Although defendant raises a number of issues, the first is dispositive. Defendant argues
that the trial court erred by instructing the jurors, over objection, regarding the cognate lesser
offense of involuntary manslaughter. We agree.
This issue is controlled by People v Cornell, 466 Mich 335, 353-359; 646 NW2d 127
(2002). “There, the Court reasoned that the statute on lesser offenses, MCL 768.32(1), does not
authorize consideration of cognate lesser offenses.” People v Alter, ___ Mich App ___; ___
NW2d ____ (Docket No. 228005, issued January 24, 2003), slip op at 3-4. Because the instant
case was pending on appeal when Cornell was decided and defendant objected to the involuntary
manslaughter instruction, thus preserving this issue for appeal, Cornell applies here. See
Cornell, supra at 367.1
1
The prosecutor argues that the issue was not properly preserved because, while objecting to the
cognate lesser offense instruction, defendant failed to argue that cognate lesser offense
instructions should never be given, but only argued that the evidence here did not support such
an instruction. We do not read Cornell as requiring that, to preserve the issue and thus benefit
from the Cornell ruling, defendants must have somehow been prescient in their objections and
argued that cognate lesser offense instructions, which had been sanctioned in many precedents
previously, were, nonetheless, inappropriate in all cases. As the prosecutor himself admits in his
supplemental brief, defendant here did not make this argument “for good reason: at the time, the
(continued…)
-1-
Under controlling precedents,2 the involuntary manslaughter instruction here was
obviously a cognate lesser offense instruction, not a necessarily included lesser offense
instruction. “A necessarily included offense is one which must be committed as part of the
greater offense; it would be ‘impossible to commit the greater offense without first having
committed the lesser.’” Alter, supra, slip op at 3, quoting People v Bearss, 463 Mich 623, 627;
625 NW2d 10 (2001). “[I]t is incorrect to state that it is impossible to commit . . . second-degree
murder without having first committed manslaughter.” People v Van Wyck, 402 Mich 266, 269;
262 NW2d 638 (1978). Thus, involuntary manslaughter is a cognate lesser included offense of
second-degree murder. People v Heflin, 434 Mich 482, 496-497; 456 NW2d 10 (1990).
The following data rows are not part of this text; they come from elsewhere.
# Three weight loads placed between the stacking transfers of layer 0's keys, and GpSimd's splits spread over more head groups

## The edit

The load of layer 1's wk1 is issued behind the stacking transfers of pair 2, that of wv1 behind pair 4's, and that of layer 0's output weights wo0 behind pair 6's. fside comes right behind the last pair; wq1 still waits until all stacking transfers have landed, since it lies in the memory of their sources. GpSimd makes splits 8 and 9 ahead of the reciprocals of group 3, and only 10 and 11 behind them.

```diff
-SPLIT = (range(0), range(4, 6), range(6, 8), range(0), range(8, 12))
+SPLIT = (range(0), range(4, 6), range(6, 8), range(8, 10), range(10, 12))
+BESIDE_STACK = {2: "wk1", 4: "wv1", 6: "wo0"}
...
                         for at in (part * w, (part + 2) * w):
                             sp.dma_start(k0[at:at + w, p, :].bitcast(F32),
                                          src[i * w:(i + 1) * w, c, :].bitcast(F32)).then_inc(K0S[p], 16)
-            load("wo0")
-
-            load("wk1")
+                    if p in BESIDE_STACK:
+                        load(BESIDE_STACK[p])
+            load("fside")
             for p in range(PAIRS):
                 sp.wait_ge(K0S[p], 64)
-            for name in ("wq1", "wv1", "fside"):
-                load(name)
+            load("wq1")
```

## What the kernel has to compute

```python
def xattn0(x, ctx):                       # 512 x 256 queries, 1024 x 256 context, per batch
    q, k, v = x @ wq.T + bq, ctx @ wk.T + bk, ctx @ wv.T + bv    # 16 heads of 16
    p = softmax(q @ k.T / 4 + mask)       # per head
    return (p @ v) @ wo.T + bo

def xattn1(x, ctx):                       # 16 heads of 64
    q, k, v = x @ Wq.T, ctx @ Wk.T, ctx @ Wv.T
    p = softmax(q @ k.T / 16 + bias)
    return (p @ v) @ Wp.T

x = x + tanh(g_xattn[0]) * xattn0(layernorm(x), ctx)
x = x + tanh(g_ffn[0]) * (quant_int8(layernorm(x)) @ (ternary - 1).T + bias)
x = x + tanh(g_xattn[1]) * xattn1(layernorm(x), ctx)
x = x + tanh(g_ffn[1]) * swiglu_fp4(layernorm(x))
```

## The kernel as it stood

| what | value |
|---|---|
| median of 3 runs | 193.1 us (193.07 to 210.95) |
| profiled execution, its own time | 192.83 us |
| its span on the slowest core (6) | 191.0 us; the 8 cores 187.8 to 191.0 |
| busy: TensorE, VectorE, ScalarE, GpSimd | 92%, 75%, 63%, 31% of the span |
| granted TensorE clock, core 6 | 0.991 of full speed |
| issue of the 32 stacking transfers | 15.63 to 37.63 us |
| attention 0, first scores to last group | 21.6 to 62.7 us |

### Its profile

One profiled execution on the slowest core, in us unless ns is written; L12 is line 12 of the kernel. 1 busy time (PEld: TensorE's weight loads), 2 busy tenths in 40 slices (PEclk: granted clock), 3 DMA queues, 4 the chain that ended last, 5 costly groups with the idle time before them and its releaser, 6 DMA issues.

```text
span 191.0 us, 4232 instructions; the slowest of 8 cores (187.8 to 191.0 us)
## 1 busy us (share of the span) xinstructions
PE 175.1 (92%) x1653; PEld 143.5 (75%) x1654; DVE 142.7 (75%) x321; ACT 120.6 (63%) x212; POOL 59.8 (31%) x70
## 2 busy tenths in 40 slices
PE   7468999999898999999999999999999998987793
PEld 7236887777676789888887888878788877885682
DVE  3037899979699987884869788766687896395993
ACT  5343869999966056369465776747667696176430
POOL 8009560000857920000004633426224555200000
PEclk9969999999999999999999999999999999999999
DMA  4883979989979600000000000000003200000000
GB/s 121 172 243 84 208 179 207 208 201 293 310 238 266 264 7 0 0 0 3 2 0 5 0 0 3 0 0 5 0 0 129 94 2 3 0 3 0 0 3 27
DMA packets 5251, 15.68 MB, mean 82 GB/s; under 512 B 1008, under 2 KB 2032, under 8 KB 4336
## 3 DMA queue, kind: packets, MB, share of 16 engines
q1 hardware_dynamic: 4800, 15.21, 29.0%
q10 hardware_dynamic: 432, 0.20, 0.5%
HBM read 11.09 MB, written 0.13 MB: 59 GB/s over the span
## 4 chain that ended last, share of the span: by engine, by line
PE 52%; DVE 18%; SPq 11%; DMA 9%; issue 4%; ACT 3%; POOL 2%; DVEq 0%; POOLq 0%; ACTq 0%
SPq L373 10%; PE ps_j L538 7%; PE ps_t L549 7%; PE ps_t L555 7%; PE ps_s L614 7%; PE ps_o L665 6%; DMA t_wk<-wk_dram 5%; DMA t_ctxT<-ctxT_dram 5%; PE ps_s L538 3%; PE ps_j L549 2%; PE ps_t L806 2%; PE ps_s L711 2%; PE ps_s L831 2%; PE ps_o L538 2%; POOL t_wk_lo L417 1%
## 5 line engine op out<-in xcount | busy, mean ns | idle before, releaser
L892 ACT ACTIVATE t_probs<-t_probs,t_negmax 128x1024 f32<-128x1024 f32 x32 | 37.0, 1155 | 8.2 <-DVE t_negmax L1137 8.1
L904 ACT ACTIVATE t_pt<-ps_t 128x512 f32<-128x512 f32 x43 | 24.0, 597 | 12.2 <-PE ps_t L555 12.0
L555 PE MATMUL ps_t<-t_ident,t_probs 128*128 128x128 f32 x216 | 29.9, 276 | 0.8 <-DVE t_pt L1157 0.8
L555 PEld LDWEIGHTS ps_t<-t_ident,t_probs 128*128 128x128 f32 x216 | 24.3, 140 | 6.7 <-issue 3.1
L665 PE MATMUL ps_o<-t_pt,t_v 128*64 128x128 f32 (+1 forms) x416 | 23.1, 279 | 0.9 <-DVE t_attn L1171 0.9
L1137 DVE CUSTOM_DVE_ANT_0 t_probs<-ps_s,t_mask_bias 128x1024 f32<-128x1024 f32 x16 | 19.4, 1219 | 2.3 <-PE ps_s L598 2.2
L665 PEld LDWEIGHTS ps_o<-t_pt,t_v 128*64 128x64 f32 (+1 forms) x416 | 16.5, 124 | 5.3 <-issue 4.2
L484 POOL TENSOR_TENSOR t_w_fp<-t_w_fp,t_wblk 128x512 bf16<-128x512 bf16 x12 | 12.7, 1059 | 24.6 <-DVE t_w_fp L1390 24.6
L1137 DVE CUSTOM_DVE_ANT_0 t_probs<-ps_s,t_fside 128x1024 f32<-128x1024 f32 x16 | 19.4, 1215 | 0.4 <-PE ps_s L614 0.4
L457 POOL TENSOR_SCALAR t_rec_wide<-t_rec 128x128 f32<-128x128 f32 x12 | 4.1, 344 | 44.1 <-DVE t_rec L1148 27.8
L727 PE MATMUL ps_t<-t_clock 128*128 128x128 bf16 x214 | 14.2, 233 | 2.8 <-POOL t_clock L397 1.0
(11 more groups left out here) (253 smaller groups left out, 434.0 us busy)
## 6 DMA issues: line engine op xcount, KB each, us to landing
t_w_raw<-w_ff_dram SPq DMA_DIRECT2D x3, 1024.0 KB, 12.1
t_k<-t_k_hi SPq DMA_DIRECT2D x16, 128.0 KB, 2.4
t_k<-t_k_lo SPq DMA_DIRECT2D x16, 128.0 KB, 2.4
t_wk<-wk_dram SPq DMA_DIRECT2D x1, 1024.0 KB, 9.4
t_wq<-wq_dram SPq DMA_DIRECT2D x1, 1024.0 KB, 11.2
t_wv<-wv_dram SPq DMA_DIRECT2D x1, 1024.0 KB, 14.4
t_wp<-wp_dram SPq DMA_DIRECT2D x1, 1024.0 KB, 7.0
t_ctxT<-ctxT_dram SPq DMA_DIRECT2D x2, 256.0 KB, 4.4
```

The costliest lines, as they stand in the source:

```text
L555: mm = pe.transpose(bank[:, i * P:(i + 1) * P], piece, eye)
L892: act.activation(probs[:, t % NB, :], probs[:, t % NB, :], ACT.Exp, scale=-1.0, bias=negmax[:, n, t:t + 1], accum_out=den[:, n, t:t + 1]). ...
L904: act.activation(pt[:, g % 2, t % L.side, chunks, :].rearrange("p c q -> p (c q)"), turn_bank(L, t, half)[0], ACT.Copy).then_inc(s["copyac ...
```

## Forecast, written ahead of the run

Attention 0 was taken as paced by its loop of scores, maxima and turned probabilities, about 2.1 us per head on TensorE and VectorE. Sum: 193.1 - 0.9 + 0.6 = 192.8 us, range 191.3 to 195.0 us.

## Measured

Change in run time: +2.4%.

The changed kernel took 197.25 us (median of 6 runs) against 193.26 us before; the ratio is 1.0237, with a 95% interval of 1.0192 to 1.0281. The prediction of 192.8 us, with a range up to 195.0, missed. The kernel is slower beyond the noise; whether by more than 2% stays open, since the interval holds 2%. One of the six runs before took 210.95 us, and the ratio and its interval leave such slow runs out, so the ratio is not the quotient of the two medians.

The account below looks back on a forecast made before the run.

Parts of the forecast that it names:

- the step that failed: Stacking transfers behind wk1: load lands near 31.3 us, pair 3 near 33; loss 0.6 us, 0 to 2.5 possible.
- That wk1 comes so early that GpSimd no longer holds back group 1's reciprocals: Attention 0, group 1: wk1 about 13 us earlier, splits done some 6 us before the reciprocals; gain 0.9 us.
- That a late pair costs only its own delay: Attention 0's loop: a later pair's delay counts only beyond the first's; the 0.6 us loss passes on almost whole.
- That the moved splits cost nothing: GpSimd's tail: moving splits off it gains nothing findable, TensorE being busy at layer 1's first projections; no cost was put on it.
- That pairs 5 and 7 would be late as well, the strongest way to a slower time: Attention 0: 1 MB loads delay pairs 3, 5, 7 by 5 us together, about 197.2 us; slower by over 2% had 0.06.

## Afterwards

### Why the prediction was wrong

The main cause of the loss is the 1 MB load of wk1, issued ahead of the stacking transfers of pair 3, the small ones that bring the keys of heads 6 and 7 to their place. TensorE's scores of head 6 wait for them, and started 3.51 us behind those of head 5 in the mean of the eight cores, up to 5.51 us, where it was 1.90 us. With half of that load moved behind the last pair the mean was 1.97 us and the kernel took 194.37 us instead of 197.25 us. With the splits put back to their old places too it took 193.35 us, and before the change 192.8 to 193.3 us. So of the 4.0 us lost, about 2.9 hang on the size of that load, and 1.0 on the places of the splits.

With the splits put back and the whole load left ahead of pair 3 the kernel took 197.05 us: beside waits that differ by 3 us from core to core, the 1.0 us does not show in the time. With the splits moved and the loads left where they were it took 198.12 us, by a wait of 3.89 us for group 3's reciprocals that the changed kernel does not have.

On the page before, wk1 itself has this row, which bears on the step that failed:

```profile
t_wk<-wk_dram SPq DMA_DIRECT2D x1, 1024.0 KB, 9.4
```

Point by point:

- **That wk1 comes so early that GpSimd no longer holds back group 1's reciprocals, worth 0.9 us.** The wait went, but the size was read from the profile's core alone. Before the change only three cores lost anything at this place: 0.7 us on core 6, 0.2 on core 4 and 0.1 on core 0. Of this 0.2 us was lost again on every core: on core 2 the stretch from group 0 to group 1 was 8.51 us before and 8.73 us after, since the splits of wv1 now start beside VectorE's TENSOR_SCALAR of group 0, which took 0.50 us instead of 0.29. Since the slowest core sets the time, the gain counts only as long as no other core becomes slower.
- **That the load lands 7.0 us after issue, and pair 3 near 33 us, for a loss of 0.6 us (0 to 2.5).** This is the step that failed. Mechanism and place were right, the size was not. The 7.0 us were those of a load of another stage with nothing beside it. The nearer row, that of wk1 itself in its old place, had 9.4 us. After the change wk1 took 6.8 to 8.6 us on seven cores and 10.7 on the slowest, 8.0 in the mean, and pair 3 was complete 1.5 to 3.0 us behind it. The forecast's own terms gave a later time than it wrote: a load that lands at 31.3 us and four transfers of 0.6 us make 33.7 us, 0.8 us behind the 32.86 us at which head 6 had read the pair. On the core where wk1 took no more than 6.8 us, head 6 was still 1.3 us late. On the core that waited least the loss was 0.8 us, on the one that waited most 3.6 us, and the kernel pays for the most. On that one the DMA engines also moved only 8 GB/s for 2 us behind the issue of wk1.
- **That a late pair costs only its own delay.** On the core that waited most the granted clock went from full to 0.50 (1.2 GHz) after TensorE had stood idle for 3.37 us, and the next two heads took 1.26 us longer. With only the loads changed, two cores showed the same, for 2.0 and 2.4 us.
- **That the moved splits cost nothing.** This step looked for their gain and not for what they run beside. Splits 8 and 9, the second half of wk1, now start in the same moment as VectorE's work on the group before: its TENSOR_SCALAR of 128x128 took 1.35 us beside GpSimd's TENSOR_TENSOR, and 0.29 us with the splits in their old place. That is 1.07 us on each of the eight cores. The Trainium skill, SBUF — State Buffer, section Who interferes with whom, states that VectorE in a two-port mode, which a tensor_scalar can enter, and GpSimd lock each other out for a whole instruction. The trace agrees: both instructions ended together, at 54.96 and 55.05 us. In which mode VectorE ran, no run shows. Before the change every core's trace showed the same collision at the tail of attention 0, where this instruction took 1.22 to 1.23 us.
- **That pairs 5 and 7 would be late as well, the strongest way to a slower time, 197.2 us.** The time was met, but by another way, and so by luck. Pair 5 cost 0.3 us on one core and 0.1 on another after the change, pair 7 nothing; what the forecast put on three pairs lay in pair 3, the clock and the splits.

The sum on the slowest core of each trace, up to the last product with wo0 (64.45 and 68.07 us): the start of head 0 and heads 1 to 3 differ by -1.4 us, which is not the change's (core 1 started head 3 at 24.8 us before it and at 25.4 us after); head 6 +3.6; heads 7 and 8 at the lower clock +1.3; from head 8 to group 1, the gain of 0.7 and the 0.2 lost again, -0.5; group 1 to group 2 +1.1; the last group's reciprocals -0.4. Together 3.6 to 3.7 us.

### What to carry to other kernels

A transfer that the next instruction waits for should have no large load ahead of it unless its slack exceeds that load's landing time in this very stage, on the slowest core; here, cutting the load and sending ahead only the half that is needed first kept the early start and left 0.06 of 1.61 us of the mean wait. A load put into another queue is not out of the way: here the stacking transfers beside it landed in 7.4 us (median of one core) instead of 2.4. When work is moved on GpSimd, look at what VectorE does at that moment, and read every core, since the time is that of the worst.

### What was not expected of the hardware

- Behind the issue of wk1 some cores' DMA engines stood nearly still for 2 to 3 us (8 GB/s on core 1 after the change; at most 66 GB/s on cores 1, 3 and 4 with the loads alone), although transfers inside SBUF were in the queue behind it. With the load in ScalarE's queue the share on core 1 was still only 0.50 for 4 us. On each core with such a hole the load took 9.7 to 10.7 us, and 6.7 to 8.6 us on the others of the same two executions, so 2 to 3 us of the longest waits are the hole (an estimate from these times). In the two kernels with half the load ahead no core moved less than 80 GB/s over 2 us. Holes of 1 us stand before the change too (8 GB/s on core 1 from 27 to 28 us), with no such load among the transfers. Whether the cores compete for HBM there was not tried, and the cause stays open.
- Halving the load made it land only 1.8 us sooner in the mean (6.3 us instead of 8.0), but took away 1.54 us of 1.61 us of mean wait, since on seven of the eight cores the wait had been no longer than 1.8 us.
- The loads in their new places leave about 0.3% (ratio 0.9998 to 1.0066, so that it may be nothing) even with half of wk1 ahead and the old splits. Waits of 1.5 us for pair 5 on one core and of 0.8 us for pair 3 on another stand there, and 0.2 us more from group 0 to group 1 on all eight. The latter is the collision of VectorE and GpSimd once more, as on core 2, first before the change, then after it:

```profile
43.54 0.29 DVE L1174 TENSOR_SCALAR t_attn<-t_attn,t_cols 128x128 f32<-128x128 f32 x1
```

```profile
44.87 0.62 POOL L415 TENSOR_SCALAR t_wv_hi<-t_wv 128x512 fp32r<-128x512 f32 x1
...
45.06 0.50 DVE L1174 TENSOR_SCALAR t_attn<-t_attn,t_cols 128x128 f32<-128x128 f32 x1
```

Under Cornell, the jury here should not have been instructed on involuntary
manslaughter. We cannot conclude that it was harmless for the jury to be so instructed because
this clearly affected the outcome of the trial; defendant was acquitted of the charged offense but
convicted of the offense for which instruction should not have been given.
We reverse.
/s/ Jessica R. Cooper
/s/ Richard A. Bandstra
/s/ Michael J. Talbot
(…continued)
objection would have been ill-taken, and seemed ill-considered.” We conclude that sufficient
preservation for application of the Cornell rule arises out of a defendant’s properly objecting to
an instruction on a cognate lesser offense for whatever reason.
2
The prosecutor argues that the precedents we find controlling on the issue whether involuntary
manslaughter is a cognate lesser offense are themselves no longer binding under Cornell. Under
principles of stare decisis, we do not have the latitude to reach that conclusion.